Recorded data -
****************************************
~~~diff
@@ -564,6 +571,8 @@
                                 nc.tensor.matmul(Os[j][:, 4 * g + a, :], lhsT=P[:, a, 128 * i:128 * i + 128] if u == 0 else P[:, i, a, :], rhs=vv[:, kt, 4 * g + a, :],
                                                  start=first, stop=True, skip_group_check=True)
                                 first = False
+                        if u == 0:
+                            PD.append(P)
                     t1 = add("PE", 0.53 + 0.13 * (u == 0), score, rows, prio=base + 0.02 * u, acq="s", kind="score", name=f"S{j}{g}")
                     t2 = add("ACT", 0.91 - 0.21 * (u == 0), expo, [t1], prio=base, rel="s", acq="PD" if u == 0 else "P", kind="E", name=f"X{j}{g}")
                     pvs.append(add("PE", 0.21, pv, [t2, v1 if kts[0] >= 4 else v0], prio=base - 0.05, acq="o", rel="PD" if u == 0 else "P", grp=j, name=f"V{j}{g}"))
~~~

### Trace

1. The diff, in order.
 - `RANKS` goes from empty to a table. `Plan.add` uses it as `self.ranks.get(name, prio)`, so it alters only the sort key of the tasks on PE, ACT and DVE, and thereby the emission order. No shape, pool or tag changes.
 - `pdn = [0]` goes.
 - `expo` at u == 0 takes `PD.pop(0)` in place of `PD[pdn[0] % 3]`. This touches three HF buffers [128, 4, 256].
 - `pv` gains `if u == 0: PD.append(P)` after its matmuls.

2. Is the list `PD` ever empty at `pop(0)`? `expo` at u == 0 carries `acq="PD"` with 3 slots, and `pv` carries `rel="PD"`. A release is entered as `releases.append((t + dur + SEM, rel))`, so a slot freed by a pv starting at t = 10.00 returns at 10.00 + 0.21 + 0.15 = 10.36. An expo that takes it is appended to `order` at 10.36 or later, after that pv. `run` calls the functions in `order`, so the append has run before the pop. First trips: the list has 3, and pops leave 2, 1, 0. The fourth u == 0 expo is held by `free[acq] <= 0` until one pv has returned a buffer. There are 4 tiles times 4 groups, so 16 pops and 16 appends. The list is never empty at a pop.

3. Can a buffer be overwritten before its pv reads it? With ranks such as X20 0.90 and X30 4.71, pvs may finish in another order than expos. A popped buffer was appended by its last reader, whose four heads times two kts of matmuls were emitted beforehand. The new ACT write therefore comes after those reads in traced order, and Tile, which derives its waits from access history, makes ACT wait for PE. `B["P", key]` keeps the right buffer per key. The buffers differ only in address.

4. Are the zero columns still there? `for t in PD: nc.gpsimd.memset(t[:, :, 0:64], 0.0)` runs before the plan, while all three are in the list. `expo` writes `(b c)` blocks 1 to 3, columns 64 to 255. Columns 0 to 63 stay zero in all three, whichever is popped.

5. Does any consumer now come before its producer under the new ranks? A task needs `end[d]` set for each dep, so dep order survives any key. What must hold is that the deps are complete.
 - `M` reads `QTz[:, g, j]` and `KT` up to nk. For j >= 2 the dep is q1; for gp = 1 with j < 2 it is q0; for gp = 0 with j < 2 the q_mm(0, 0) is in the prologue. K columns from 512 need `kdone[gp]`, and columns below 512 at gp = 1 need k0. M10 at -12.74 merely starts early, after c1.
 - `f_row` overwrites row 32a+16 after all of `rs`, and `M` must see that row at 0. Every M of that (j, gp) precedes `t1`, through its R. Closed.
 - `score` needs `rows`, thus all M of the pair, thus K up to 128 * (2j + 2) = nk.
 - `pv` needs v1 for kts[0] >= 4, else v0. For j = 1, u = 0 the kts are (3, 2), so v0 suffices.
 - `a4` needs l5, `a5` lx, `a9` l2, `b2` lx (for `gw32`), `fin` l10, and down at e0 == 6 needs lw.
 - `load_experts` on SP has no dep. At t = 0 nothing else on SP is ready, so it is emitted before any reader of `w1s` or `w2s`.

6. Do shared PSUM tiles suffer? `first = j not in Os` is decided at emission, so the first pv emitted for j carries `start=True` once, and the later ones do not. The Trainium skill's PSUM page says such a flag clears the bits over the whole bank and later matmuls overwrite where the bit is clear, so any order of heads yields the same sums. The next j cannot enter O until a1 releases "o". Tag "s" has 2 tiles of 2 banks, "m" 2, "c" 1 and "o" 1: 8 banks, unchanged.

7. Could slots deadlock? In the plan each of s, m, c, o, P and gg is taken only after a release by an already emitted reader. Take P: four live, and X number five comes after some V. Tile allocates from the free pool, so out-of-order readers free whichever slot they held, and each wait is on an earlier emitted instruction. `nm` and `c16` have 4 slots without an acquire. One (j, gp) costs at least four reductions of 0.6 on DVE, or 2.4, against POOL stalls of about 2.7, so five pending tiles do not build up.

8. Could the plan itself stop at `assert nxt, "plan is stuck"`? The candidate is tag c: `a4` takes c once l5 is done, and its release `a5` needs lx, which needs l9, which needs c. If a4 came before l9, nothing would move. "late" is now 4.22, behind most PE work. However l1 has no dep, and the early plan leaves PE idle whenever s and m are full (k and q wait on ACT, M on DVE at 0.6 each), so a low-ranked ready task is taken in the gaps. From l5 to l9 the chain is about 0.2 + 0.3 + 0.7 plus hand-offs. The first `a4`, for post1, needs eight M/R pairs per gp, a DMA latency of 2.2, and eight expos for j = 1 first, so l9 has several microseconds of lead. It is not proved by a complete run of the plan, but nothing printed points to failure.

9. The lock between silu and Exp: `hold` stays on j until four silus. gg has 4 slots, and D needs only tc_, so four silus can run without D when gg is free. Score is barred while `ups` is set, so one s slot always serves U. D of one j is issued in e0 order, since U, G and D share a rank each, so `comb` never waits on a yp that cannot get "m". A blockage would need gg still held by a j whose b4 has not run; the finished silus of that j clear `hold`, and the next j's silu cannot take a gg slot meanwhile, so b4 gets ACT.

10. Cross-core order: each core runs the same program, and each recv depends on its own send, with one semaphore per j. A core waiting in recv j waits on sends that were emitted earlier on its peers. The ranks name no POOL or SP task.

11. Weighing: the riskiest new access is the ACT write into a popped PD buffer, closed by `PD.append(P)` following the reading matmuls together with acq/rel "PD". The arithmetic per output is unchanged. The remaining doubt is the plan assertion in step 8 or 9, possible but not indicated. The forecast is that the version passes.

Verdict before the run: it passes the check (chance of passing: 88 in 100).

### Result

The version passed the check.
****************************************
Aim of the exercise - Once you have read the records above, write them all out exactly.

Written solution -
~~~diff
@@ -564,6 +571,8 @@
                                 nc.tensor.matmul(Os[j][:, 4 * g + a, :], lhsT=P[:, a, 128 * i:128 * i + 128] if u == 0 else P[:, i, a, :], rhs=vv[:, kt, 4 * g + a, :],
                                                  start=first, stop=True, skip_group_check=True)
                                 first = False
+                        if u == 0:
+                            PD.append(P)
                     t1 = add("PE", 0.53 + 0.13 * (u == 0), score, rows, prio=base + 0.02 * u, acq="s", kind="score", name=f"S{j}{g}")
                     t2 = add("ACT", 0.91 - 0.21 * (u == 0), expo, [t1], prio=base, rel="s", acq="PD" if u == 0 else "P", kind="E", name=f"X{j}{g}")
                     pvs.append(add("PE", 0.21, pv, [t2, v1 if kts[0] >= 4 else v0], prio=base - 0.05, acq="o", rel="PD" if u == 0 else "P", grp=j, name=f"V{j}{g}"))
~~~

### Trace

1. The diff, in order.
 - `RANKS` goes from empty to a table. `Plan.add` uses it as `self.ranks.get(name, prio)`, so it alters only the sort key of the tasks on PE, ACT and DVE, and thereby the emission order. No shape, pool or tag changes.
 - `pdn = [0]` goes.
 - `expo` at u == 0 takes `PD.pop(0)` in place of `PD[pdn[0] % 3]`. This touches three HF buffers [128, 4, 256].
 - `pv` gains `if u == 0: PD.append(P)` after its matmuls.

2. Is the list `PD` ever empty at `pop(0)`? `expo` at u == 0 carries `acq="PD"` with 3 slots, and `pv` carries `rel="PD"`. A release is entered as `releases.append((t + dur + SEM, rel))`, so a slot freed by a pv starting at t = 10.00 returns at 10.00 + 0.21 + 0.15 = 10.36. An expo that takes it is appended to `order` at 10.36 or later, after that pv. `run` calls the functions in `order`, so the append has run before the pop. First trips: the list has 3, and pops leave 2, 1, 0. The fourth u == 0 expo is held by `free[acq] <= 0` until one pv has returned a buffer. There are 4 tiles times 4 groups, so 16 pops and 16 appends. The list is never empty at a pop.

3. Can a buffer be overwritten before its pv reads it? With ranks such as X20 0.90 and X30 4.71, pvs may finish in another order than expos. A popped buffer was appended by its last reader, whose four heads times two kts of matmuls were emitted beforehand. The new ACT write therefore comes after those reads in traced order, and Tile, which derives its waits from access history, makes ACT wait for PE. `B["P", key]` keeps the right buffer per key. The buffers differ only in address.

4. Are the zero columns still there? `for t in PD: nc.gpsimd.memset(t[:, :, 0:64], 0.0)` runs before the plan, while all three are in the list. `expo` writes `(b c)` blocks 1 to 3, columns 64 to 255. Columns 0 to 63 stay zero in all three, whichever is popped.

5. Does any consumer now come before its producer under the new ranks? A task needs `end[d]` set for each dep, so dep order survives any key. What must hold is that the deps are complete.
 - `M` reads `QTz[:, g, j]` and `KT` up to nk. For j >= 2 the dep is q1; for gp = 1 with j < 2 it is q0; for gp = 0 with j < 2 the q_mm(0, 0) is in the prologue. K columns from 512 need `kdone[gp]`, and columns below 512 at gp = 1 need k0. M10 at -12.74 merely starts early, after c1.
 - `f_row` overwrites row 32a+16 after all of `rs`, and `M` must see that row at 0. Every M of that (j, gp) precedes `t1`, through its R. Closed.
 - `score` needs `rows`, thus all M of the pair, thus K up to 128 * (2j + 2) = nk.
 - `pv` needs v1 for kts[0] >= 4, else v0. For j = 1, u = 0 the kts are (3, 2), so v0 suffices.
 - `a4` needs l5, `a5` lx, `a9` l2, `b2` lx (for `gw32`), `fin` l10, and down at e0 == 6 needs lw.
 - `load_experts` on SP has no dep. At t = 0 nothing else on SP is ready, so it is emitted before any reader of `w1s` or `w2s`.

6. Do shared PSUM tiles suffer? `first = j not in Os` is decided at emission, so the first pv emitted for j carries `start=True` once, and the later ones do not. The Trainium skill's PSUM page says such a flag clears the bits over the whole bank and later matmuls overwrite where the bit is clear, so any order of heads yields the same sums. The next j cannot enter O until a1 releases "o". Tag "s" has 2 tiles of 2 banks, "m" 2, "c" 1 and "o" 1: 8 banks, unchanged.

7. Could slots deadlock? In the plan each of s, m, c, o, P and gg is taken only after a release by an already emitted reader. Take P: four live, and X number five comes after some V. Tile allocates from the free pool, so out-of-order readers free whichever slot they held, and each wait is on an earlier emitted instruction. `nm` and `c16` have 4 slots without an acquire. One (j, gp) costs at least four reductions of 0.6 on DVE, or 2.4, against POOL stalls of about 2.7, so five pending tiles do not build up.

8. Could the plan itself stop at `assert nxt, "plan is stuck"`? The candidate is tag c: `a4` takes c once l5 is done, and its release `a5` needs lx, which needs l9, which needs c. If a4 came before l9, nothing would move. "late" is now 4.22, behind most PE work. However l1 has no dep, and the early plan leaves PE idle whenever s and m are full (k and q wait on ACT, M on DVE at 0.6 each), so a low-ranked ready task is taken in the gaps. From l5 to l9 the chain is about 0.2 + 0.3 + 0.7 plus hand-offs. The first `a4`, for post1, needs eight M/R pairs per gp, a DMA latency of 2.2, and eight expos for j = 1 first, so l9 has several microseconds of lead. It is not proved by a complete run of the plan, but nothing printed points to failure.

9. The lock between silu and Exp: `hold` stays on j until four silus. gg has 4 slots, and D needs only tc_, so four silus can run without D when gg is free. Score is barred while `ups` is set, so one s slot always serves U. D of one j is issued in e0 order, since U, G and D share a rank each, so `comb` never waits on a yp that cannot get "m". A blockage would need gg still held by a j whose b4 has not run; the finished silus of that j clear `hold`, and the next j's silu cannot take a gg slot meanwhile, so b4 gets ACT.

10. Cross-core order: each core runs the same program, and each recv depends on its own send, with one semaphore per j. A core waiting in recv j waits on sends that were emitted earlier on its peers. The ranks name no POOL or SP task.

11. Weighing: the riskiest new access is the ACT write into a popped PD buffer, closed by `PD.append(P)` following the reading matmuls together with acq/rel "PD". The arithmetic per output is unchanged. The remaining doubt is the plan assertion in step 8 or 9, possible but not indicated. The forecast is that the version passes.

Verdict before the run: it passes the check (chance of passing: 88 in 100).

### Result

The version passed the check.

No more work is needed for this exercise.